Je n'ai pas l'intention de venir ici rabâcher les divers
épisodes de la vie, d'ailleurs passionnante, du saumon ; les livres ne
manquent pas sur ce très intéressant sujet, et même les films. Les Services
scientifiques des États-Unis en ont tourné un remarquable, mais, par malheur,
purement scientifique et qui ne passe pas sur nos écrans ; en revanche, un
très remarquable documentaire, La Vallée des Castors, est jumelé au film
Cendrillon, de Walt Disney ; La Vallée des Castors est le
documentaire le plus spectaculaire qu'on puisse voir sur la question, si l'on
met à part, évidemment, le documentaire strictement scientifique.
Mais un point tout nouveau vient d'être récemment éclairci
sur la physiologie du saumon, grâce au professeur Fontaine, titulaire d'une des
plus illustres chaires du Muséum d'Histoire naturelle de Paris, celle de Claude
Bernard. Le professeur Fontaine, après des recherches, qui ont duré plusieurs
saisons, sur le saumon du Gave d'Oloron, recherches portant principalement sur
les glandes endocrines de ce puissant migrateur, est arrivé à donner des
explications particulièrement intéressantes sur certains comportements du
saumon que les pêcheurs constataient sans pouvoir les expliquer.
Les particularités de la vie du saumon, c'est-à-dire son
passage d'eau douce en eau salée et vice versa, sa croissance lente en eau douce
et extrêmement rapide en eau salée, puis son anorexie totale (c'est-à-dire son
manque d'appétit) dans sa remontée nuptiale, laissaient supposer que le saumon
était un poisson dans lequel les glandes endocrines devaient avoir, à certaines
époques, un fonctionnement intense. Les études du professeur Fontaine ont porté
sur l'activité de ces glandes endocrines, et spécialement sur la thyroïde.
Il est un fait que les pêcheurs de saumon connaissent bien,
c'est que le saumon adulte venant de la mer et remontant en rivière ne se
nourrit pas ; son tube digestif est rétréci et rempli d'une sorte de
glaire qui montre bien qu'il est incapable de digérer ; pendant des
journées entières, un saumon restera « planqué » contre une roche du
fond de la rivière, puis, d'autres jours, effectuera une longue migration, fera
le « marsouin » en surface et se jettera sur le devon, la cuillère ou
la mouche que le pêcheur inlassable fait passer devant lui.
Beaucoup de pêcheurs admettent que le saumon n'attaque
l'appât que par colère ou agacement, ou simple réflexe, mais certainement pas
pour se nourrir.
Je reviens aux recherches du professeur Fontaine.
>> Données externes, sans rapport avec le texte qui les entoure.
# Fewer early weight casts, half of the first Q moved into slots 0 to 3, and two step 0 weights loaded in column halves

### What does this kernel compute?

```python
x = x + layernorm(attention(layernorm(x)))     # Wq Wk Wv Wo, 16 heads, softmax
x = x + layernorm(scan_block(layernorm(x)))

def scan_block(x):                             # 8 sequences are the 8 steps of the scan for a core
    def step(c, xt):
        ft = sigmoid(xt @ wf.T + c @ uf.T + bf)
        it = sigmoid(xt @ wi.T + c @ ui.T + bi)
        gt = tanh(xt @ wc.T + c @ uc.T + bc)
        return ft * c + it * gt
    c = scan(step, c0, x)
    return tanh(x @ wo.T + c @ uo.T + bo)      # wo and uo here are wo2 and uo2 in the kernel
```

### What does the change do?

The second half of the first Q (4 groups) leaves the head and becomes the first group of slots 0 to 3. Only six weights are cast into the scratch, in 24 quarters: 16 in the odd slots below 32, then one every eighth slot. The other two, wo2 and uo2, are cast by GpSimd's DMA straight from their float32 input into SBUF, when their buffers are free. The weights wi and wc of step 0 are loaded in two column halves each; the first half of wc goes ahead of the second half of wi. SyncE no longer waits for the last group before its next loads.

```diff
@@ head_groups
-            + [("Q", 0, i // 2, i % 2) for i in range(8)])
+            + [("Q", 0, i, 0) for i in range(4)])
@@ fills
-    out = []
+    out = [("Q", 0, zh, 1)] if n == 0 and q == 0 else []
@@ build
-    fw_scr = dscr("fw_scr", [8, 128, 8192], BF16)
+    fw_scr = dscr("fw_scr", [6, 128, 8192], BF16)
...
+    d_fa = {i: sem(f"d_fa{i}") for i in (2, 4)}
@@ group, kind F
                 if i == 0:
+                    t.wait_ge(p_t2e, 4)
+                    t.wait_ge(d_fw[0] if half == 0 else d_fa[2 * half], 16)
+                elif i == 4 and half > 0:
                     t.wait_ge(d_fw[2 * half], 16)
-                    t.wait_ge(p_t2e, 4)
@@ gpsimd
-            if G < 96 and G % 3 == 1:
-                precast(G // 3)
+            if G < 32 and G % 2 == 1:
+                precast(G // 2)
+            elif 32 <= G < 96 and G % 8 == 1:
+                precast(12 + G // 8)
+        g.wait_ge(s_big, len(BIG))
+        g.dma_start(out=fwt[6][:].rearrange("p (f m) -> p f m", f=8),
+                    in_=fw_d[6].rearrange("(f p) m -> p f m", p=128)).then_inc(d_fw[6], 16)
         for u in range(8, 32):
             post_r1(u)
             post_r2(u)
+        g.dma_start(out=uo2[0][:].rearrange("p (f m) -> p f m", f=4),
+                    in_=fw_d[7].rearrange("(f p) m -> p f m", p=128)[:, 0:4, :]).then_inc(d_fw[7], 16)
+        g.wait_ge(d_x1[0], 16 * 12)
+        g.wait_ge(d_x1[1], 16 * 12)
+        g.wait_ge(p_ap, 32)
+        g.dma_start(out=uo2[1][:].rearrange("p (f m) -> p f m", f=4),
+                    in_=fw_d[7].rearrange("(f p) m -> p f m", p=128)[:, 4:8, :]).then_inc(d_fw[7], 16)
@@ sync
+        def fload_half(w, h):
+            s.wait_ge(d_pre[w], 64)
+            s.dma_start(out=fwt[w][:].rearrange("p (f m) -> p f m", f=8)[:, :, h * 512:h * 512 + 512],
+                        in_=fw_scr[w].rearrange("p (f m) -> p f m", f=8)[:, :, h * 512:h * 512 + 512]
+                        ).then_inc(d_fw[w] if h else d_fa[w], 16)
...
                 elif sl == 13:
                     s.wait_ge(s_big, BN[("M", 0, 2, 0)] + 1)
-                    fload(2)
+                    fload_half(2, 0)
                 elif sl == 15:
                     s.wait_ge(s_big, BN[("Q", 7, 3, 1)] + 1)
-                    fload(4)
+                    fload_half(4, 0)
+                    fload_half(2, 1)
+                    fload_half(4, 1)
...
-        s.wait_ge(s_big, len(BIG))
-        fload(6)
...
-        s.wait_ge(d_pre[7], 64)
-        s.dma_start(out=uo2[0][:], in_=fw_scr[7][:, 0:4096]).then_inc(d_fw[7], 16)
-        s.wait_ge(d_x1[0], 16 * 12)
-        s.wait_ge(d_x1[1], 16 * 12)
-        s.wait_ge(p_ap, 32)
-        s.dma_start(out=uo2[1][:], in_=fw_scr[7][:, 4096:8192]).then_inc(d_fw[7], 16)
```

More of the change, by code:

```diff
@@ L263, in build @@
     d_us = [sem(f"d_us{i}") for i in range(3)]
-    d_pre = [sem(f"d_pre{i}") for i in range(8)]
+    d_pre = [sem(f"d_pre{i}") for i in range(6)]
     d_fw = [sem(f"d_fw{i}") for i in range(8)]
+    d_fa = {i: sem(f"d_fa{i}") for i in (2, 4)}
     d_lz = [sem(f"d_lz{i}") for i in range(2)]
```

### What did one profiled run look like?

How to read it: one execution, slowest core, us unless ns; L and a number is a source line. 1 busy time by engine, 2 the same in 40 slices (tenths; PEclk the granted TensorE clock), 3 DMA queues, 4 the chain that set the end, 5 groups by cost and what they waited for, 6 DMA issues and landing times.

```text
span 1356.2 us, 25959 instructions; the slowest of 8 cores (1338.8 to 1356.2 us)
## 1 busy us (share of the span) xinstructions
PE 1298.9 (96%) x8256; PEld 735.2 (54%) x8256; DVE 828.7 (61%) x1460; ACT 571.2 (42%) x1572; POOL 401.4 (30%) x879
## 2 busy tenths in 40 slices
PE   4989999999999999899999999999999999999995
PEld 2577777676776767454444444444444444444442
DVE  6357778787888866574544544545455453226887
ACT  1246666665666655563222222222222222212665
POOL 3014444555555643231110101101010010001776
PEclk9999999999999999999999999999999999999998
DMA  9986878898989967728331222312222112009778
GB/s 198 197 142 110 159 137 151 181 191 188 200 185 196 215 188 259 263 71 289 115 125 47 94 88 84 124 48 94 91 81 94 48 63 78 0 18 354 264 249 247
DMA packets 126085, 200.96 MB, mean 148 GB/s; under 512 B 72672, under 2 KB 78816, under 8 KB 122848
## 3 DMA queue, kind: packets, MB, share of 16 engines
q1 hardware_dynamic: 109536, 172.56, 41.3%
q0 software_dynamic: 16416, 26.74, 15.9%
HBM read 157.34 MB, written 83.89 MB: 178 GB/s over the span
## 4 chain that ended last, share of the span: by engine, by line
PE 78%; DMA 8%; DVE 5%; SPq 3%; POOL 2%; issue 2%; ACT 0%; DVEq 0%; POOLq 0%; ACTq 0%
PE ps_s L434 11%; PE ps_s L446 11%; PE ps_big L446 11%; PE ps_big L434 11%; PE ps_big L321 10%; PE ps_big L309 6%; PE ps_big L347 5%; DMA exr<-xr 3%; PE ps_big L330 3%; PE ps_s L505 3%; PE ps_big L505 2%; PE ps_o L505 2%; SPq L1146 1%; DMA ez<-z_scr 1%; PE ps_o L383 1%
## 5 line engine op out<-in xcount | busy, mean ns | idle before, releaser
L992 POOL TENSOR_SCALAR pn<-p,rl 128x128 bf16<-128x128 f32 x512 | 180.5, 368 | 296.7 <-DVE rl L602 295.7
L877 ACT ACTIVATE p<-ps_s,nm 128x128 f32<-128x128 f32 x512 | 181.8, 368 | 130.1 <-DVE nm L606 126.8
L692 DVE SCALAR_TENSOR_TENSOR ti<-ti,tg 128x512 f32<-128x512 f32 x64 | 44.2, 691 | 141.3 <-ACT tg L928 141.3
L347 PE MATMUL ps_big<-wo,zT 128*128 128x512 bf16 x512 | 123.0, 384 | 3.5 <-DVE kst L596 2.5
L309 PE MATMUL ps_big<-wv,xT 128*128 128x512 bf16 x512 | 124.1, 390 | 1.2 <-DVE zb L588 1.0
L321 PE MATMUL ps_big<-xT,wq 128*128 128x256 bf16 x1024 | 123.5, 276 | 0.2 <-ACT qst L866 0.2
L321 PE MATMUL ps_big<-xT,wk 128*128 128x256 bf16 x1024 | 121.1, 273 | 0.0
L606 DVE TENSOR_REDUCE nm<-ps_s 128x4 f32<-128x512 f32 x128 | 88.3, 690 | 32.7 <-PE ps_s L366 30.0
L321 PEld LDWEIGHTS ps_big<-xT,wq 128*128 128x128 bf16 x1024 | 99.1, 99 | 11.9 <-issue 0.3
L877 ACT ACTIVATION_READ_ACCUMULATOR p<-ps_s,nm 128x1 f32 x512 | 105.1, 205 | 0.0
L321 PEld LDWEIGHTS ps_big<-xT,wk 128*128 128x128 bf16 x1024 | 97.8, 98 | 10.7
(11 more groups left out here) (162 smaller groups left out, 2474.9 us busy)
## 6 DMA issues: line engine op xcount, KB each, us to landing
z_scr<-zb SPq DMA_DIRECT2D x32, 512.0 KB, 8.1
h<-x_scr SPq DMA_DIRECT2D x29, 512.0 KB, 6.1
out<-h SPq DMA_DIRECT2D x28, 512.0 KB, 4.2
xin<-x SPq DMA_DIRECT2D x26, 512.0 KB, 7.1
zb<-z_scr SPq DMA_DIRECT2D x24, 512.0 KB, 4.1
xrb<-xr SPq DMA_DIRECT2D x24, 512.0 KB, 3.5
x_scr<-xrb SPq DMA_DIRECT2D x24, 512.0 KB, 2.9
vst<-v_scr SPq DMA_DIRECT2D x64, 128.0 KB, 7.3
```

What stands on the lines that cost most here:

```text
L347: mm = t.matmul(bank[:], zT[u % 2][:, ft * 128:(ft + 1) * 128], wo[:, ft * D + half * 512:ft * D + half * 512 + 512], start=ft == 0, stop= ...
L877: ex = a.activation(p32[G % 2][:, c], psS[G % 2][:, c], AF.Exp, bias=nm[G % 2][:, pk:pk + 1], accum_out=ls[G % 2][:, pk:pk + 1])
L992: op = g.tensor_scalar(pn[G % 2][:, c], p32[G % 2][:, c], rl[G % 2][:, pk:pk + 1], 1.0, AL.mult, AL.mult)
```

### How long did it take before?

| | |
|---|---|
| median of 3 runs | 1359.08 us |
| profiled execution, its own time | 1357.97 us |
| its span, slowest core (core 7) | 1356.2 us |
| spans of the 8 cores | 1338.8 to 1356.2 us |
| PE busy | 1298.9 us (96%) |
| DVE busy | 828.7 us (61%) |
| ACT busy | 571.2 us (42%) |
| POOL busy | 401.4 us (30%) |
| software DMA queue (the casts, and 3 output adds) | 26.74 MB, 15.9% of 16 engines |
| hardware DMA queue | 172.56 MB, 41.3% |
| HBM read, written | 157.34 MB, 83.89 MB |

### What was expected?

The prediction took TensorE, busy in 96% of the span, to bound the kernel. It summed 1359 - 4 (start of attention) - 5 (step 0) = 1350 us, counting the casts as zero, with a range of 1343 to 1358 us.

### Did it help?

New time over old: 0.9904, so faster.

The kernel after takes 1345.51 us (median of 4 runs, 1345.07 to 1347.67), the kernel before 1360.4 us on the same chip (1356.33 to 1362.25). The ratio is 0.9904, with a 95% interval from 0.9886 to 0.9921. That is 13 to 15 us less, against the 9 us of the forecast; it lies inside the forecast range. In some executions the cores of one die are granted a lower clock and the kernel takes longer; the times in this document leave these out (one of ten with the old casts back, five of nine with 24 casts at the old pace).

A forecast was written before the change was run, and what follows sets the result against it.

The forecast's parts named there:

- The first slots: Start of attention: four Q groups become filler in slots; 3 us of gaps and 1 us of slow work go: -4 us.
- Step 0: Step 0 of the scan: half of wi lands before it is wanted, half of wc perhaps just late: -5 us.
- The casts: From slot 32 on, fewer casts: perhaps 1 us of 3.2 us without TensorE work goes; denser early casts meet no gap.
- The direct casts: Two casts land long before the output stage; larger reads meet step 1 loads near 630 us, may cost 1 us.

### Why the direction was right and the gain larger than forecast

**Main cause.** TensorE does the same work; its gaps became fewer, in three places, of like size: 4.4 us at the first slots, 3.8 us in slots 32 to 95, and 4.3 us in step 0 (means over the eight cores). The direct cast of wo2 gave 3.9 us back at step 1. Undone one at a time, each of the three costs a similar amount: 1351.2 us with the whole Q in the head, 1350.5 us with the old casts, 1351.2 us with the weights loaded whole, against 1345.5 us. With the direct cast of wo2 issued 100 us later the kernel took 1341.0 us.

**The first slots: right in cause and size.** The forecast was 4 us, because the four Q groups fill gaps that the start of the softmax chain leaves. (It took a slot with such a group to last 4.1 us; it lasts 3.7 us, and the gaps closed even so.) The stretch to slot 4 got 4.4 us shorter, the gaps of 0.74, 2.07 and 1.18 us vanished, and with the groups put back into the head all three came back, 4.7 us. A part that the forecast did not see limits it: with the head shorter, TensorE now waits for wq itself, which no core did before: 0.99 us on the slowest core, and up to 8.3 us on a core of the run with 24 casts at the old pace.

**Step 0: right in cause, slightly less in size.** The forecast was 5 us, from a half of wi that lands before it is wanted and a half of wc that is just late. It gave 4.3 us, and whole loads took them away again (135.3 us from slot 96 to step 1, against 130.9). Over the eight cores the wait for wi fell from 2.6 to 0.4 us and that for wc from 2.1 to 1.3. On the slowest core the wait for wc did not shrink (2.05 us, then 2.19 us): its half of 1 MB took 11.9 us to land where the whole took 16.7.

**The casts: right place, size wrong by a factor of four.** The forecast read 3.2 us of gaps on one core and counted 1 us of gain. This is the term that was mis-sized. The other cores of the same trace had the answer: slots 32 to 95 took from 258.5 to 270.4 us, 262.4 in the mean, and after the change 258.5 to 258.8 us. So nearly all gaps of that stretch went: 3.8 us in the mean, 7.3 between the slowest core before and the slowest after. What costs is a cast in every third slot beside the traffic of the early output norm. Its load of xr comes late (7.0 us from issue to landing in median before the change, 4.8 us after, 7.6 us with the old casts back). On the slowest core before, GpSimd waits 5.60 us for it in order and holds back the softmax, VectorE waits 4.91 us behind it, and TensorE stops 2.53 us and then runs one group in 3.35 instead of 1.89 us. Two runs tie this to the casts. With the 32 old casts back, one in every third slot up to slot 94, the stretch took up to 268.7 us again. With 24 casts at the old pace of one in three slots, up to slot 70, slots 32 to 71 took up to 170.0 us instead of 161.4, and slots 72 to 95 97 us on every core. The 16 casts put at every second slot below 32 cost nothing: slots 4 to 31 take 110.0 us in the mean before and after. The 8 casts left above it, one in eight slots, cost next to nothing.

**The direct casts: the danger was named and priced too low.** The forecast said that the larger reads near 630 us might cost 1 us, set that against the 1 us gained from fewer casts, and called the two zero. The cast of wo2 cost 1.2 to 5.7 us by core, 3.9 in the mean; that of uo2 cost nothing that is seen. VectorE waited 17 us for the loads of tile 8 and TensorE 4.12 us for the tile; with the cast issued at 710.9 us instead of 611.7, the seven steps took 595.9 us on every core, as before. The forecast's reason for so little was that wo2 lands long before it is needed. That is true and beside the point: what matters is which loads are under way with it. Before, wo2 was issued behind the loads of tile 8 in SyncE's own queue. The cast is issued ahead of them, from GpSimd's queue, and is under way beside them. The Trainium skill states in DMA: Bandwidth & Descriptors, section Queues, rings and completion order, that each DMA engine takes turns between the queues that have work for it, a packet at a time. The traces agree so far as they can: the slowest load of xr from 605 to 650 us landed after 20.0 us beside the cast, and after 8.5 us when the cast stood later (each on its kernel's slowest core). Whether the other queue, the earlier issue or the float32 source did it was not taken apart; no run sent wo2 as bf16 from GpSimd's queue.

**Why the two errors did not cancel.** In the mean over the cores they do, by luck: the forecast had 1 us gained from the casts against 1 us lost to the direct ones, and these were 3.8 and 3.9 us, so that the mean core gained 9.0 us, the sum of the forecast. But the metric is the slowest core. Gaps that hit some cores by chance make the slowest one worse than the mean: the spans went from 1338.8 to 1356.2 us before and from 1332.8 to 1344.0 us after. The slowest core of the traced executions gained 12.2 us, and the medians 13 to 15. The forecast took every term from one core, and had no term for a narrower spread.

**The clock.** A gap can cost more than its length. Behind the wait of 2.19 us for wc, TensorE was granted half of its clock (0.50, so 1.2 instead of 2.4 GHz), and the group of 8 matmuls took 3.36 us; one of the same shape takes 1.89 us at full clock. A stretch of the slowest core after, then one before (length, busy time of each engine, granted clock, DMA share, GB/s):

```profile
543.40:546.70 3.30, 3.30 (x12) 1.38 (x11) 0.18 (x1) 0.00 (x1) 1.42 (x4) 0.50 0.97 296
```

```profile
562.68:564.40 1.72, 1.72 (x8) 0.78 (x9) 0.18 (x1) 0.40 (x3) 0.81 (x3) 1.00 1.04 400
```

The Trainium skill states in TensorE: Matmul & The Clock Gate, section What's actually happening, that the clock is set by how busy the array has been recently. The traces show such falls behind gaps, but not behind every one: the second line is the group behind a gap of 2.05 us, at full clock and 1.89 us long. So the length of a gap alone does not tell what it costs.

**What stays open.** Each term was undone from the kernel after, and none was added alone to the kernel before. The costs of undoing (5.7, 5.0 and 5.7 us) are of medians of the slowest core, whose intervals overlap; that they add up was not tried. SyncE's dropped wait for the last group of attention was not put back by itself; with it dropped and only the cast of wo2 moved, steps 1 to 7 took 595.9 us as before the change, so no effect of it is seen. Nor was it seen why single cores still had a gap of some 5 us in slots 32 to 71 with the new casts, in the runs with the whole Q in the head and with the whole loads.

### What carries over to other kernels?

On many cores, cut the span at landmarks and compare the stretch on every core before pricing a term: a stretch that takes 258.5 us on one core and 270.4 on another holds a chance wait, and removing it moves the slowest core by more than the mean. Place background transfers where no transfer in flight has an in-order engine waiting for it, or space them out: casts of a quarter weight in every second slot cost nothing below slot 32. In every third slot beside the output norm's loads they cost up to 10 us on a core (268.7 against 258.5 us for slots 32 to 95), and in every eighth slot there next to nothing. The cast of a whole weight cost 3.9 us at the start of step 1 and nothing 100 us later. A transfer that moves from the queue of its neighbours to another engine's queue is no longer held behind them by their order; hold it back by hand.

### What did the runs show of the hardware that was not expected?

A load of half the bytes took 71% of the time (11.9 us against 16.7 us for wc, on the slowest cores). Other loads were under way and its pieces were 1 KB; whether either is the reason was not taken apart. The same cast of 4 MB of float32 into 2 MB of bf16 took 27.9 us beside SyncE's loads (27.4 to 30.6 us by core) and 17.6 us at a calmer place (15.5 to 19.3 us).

Il
constata que le sang du saumon remontant les fleuves, et notamment le Gave
d'Oloron, avait des teneurs en iode extrêmement élevées et, de toute façon,
bien plus élevées que celles des autres poissons ; le saumon a donc en lui
une importante réserve d'iode qui entre en forte proportion dans la composition
de l'hormone thyroïdienne. Or la glande thyroïde est, sinon la seule, du moins
une des glandes de l'activité locomotrice et de l'agressivité. Si l'on coupe la
thyroïde d'un rat, il devient paresseux et inactif, et, au contraire,
l'adjonction d'extraits thyroïdiens à la nourriture d'un animal
particulièrement peu nerveux, tel que la tortue, augmente son activité et ses
déplacements.
Les dosages dans le sang du saumon ont montré que le saumon
de montée a un milieu intérieur contenant une haute teneur en hormones
thyroïdes, mais que cette teneur fait l'objet d'importantes variations, la
thyroïde débitant l'hormone non point de façon continue, mais par à-coups. Ceci
permet déjà d'expliquer que le saumon quitte la mer pour trouver une eau douce
courante, dans laquelle il pourra lutter contre le courant et satisfaire ainsi
son excitation locomotrice, et, d'autre part, le fait que sa remontée a lieu
d'une façon discontinue. Le saumon remonte en effet 15 ou 20 kilomètres d'une
seule traite, puis est capable de rester quinze, vingt ou trente jours sous la
même roche pendant une période où sa glande thyroïde le laisse tranquille.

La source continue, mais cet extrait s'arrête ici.